Material provided: Begin

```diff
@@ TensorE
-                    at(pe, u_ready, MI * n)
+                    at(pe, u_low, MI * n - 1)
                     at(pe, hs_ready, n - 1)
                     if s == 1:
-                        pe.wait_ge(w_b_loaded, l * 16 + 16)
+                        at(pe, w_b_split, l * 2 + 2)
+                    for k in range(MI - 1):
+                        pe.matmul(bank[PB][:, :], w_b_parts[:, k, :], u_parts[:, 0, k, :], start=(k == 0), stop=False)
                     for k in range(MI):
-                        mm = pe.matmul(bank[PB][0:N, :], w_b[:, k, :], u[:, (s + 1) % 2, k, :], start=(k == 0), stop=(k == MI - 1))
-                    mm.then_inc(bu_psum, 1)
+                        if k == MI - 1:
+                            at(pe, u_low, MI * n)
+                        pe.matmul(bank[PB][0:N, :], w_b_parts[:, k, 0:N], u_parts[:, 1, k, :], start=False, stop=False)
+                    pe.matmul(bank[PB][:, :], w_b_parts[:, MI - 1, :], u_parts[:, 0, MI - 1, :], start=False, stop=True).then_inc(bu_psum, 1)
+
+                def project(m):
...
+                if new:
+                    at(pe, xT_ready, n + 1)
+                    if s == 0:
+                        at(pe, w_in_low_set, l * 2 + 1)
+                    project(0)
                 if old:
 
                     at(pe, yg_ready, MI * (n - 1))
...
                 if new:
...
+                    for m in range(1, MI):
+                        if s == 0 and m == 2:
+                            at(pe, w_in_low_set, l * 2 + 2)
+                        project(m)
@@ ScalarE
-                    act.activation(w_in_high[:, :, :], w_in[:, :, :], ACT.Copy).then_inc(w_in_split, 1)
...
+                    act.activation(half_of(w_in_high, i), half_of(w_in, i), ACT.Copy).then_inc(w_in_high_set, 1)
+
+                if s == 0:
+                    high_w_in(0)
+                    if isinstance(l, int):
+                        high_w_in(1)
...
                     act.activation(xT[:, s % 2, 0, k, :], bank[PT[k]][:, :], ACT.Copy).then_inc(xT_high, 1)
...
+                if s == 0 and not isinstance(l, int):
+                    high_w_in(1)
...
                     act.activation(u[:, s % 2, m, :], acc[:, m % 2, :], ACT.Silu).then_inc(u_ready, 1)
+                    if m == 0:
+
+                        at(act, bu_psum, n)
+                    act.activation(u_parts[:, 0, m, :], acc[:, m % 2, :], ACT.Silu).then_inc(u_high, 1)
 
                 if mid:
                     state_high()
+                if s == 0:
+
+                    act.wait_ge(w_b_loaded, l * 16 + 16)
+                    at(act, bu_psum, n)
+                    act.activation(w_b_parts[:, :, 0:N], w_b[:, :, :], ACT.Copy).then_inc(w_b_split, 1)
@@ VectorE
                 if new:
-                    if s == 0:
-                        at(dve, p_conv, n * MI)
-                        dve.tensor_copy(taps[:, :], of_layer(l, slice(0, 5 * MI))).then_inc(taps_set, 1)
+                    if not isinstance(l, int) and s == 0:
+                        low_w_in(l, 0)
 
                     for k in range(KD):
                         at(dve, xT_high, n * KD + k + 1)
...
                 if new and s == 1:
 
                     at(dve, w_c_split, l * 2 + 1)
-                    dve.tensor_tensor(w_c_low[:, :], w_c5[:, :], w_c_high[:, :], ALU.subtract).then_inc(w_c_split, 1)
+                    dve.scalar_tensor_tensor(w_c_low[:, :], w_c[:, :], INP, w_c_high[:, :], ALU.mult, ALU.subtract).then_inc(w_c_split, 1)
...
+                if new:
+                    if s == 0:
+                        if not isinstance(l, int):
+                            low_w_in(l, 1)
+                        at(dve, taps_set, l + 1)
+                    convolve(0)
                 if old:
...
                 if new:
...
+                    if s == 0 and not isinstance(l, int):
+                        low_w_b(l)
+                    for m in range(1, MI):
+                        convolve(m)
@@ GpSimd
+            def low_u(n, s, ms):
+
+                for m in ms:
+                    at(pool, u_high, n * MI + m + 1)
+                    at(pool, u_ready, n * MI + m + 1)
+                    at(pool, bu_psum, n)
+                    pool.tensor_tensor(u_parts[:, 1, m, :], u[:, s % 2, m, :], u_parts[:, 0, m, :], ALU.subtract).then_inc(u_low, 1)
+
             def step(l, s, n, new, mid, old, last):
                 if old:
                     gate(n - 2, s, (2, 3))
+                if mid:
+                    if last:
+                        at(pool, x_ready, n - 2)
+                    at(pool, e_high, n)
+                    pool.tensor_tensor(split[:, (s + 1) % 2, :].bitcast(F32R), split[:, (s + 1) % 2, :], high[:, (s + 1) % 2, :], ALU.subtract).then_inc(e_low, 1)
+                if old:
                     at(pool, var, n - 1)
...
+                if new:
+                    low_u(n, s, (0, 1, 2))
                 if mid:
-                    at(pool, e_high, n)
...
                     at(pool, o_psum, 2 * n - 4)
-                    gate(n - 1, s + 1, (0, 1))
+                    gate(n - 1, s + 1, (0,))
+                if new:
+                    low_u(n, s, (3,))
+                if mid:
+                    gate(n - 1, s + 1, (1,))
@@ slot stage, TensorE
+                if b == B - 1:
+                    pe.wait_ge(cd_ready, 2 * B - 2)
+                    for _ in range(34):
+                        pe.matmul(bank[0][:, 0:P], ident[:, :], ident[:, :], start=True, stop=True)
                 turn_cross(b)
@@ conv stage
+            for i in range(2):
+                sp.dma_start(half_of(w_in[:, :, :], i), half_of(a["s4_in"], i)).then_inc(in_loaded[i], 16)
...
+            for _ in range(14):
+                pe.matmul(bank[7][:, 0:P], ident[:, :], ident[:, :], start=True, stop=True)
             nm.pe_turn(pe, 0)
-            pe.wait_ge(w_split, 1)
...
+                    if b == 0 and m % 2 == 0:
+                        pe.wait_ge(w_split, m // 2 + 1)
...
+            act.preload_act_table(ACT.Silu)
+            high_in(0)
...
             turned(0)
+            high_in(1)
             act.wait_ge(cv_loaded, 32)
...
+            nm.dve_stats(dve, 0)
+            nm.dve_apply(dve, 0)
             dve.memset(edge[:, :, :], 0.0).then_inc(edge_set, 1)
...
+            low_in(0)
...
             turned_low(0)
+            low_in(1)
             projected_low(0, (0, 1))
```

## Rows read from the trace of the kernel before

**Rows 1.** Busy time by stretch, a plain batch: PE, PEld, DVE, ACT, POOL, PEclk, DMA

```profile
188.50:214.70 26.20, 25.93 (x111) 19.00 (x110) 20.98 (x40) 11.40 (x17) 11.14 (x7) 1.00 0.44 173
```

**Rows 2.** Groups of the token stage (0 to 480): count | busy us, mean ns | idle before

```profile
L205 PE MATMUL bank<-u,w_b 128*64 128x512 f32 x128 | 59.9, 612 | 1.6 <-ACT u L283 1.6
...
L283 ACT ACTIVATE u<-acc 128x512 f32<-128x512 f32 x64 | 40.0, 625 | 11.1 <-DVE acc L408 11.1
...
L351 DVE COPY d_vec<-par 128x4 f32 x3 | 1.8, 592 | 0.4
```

Material provided: End

■ Task brief
An exact reproduction of the listing is needed.

■ Result of the exercise
```diff
@@ TensorE
-                    at(pe, u_ready, MI * n)
+                    at(pe, u_low, MI * n - 1)
                     at(pe, hs_ready, n - 1)
                     if s == 1:
-                        pe.wait_ge(w_b_loaded, l * 16 + 16)
+                        at(pe, w_b_split, l * 2 + 2)
+                    for k in range(MI - 1):
+                        pe.matmul(bank[PB][:, :], w_b_parts[:, k, :], u_parts[:, 0, k, :], start=(k == 0), stop=False)
                     for k in range(MI):
-                        mm = pe.matmul(bank[PB][0:N, :], w_b[:, k, :], u[:, (s + 1) % 2, k, :], start=(k == 0), stop=(k == MI - 1))
-                    mm.then_inc(bu_psum, 1)
+                        if k == MI - 1:
+                            at(pe, u_low, MI * n)
+                        pe.matmul(bank[PB][0:N, :], w_b_parts[:, k, 0:N], u_parts[:, 1, k, :], start=False, stop=False)
+                    pe.matmul(bank[PB][:, :], w_b_parts[:, MI - 1, :], u_parts[:, 0, MI - 1, :], start=False, stop=True).then_inc(bu_psum, 1)
+
+                def project(m):
...
+                if new:
+                    at(pe, xT_ready, n + 1)
+                    if s == 0:
+                        at(pe, w_in_low_set, l * 2 + 1)
+                    project(0)
                 if old:
 
                     at(pe, yg_ready, MI * (n - 1))
...
                 if new:
...
+                    for m in range(1, MI):
+                        if s == 0 and m == 2:
+                            at(pe, w_in_low_set, l * 2 + 2)
+                        project(m)
@@ ScalarE
-                    act.activation(w_in_high[:, :, :], w_in[:, :, :], ACT.Copy).then_inc(w_in_split, 1)
...
+                    act.activation(half_of(w_in_high, i), half_of(w_in, i), ACT.Copy).then_inc(w_in_high_set, 1)
+
+                if s == 0:
+                    high_w_in(0)
+                    if isinstance(l, int):
+                        high_w_in(1)
...
                     act.activation(xT[:, s % 2, 0, k, :], bank[PT[k]][:, :], ACT.Copy).then_inc(xT_high, 1)
...
+                if s == 0 and not isinstance(l, int):
+                    high_w_in(1)
...
                     act.activation(u[:, s % 2, m, :], acc[:, m % 2, :], ACT.Silu).then_inc(u_ready, 1)
+                    if m == 0:
+
+                        at(act, bu_psum, n)
+                    act.activation(u_parts[:, 0, m, :], acc[:, m % 2, :], ACT.Silu).then_inc(u_high, 1)
 
                 if mid:
                     state_high()
+                if s == 0:
+
+                    act.wait_ge(w_b_loaded, l * 16 + 16)
+                    at(act, bu_psum, n)
+                    act.activation(w_b_parts[:, :, 0:N], w_b[:, :, :], ACT.Copy).then_inc(w_b_split, 1)
@@ VectorE
                 if new:
-                    if s == 0:
-                        at(dve, p_conv, n * MI)
-                        dve.tensor_copy(taps[:, :], of_layer(l, slice(0, 5 * MI))).then_inc(taps_set, 1)
+                    if not isinstance(l, int) and s == 0:
+                        low_w_in(l, 0)
 
                     for k in range(KD):
                         at(dve, xT_high, n * KD + k + 1)
...
                 if new and s == 1:
 
                     at(dve, w_c_split, l * 2 + 1)
-                    dve.tensor_tensor(w_c_low[:, :], w_c5[:, :], w_c_high[:, :], ALU.subtract).then_inc(w_c_split, 1)
+                    dve.scalar_tensor_tensor(w_c_low[:, :], w_c[:, :], INP, w_c_high[:, :], ALU.mult, ALU.subtract).then_inc(w_c_split, 1)
...
+                if new:
+                    if s == 0:
+                        if not isinstance(l, int):
+                            low_w_in(l, 1)
+                        at(dve, taps_set, l + 1)
+                    convolve(0)
                 if old:
...
                 if new:
...
+                    if s == 0 and not isinstance(l, int):
+                        low_w_b(l)
+                    for m in range(1, MI):
+                        convolve(m)
@@ GpSimd
+            def low_u(n, s, ms):
+
+                for m in ms:
+                    at(pool, u_high, n * MI + m + 1)
+                    at(pool, u_ready, n * MI + m + 1)
+                    at(pool, bu_psum, n)
+                    pool.tensor_tensor(u_parts[:, 1, m, :], u[:, s % 2, m, :], u_parts[:, 0, m, :], ALU.subtract).then_inc(u_low, 1)
+
             def step(l, s, n, new, mid, old, last):
                 if old:
                     gate(n - 2, s, (2, 3))
+                if mid:
+                    if last:
+                        at(pool, x_ready, n - 2)
+                    at(pool, e_high, n)
+                    pool.tensor_tensor(split[:, (s + 1) % 2, :].bitcast(F32R), split[:, (s + 1) % 2, :], high[:, (s + 1) % 2, :], ALU.subtract).then_inc(e_low, 1)
+                if old:
                     at(pool, var, n - 1)
...
+                if new:
+                    low_u(n, s, (0, 1, 2))
                 if mid:
-                    at(pool, e_high, n)
...
                     at(pool, o_psum, 2 * n - 4)
-                    gate(n - 1, s + 1, (0, 1))
+                    gate(n - 1, s + 1, (0,))
+                if new:
+                    low_u(n, s, (3,))
+                if mid:
+                    gate(n - 1, s + 1, (1,))
@@ slot stage, TensorE
+                if b == B - 1:
+                    pe.wait_ge(cd_ready, 2 * B - 2)
+                    for _ in range(34):
+                        pe.matmul(bank[0][:, 0:P], ident[:, :], ident[:, :], start=True, stop=True)
                 turn_cross(b)
@@ conv stage
+            for i in range(2):
+                sp.dma_start(half_of(w_in[:, :, :], i), half_of(a["s4_in"], i)).then_inc(in_loaded[i], 16)
...
+            for _ in range(14):
+                pe.matmul(bank[7][:, 0:P], ident[:, :], ident[:, :], start=True, stop=True)
             nm.pe_turn(pe, 0)
-            pe.wait_ge(w_split, 1)
...
+                    if b == 0 and m % 2 == 0:
+                        pe.wait_ge(w_split, m // 2 + 1)
...
+            act.preload_act_table(ACT.Silu)
+            high_in(0)
...
             turned(0)
+            high_in(1)
             act.wait_ge(cv_loaded, 32)
...
+            nm.dve_stats(dve, 0)
+            nm.dve_apply(dve, 0)
             dve.memset(edge[:, :, :], 0.0).then_inc(edge_set, 1)
...
+            low_in(0)
...
             turned_low(0)
+            low_in(1)
             projected_low(0, (0, 1))
```

## Rows read from the trace of the kernel before

**Rows 1.** Busy time by stretch, a plain batch: PE, PEld, DVE, ACT, POOL, PEclk, DMA

```profile
188.50:214.70 26.20, 25.93 (x111) 19.00 (x110) 20.98 (x40) 11.40 (x17) 11.14 (x7) 1.00 0.44 173
```

**Rows 2.** Groups of the token stage (0 to 480): count | busy us, mean ns | idle before

```profile
L205 PE MATMUL bank<-u,w_b 128*64 128x512 f32 x128 | 59.9, 612 | 1.6 <-ACT u L283 1.6
...
L283 ACT ACTIVATE u<-acc 128x512 f32<-128x512 f32 x64 | 40.0, 625 | 11.1 <-DVE acc L408 11.1
...
L351 DVE COPY d_vec<-par 128x4 f32 x3 | 1.8, 592 | 0.4
```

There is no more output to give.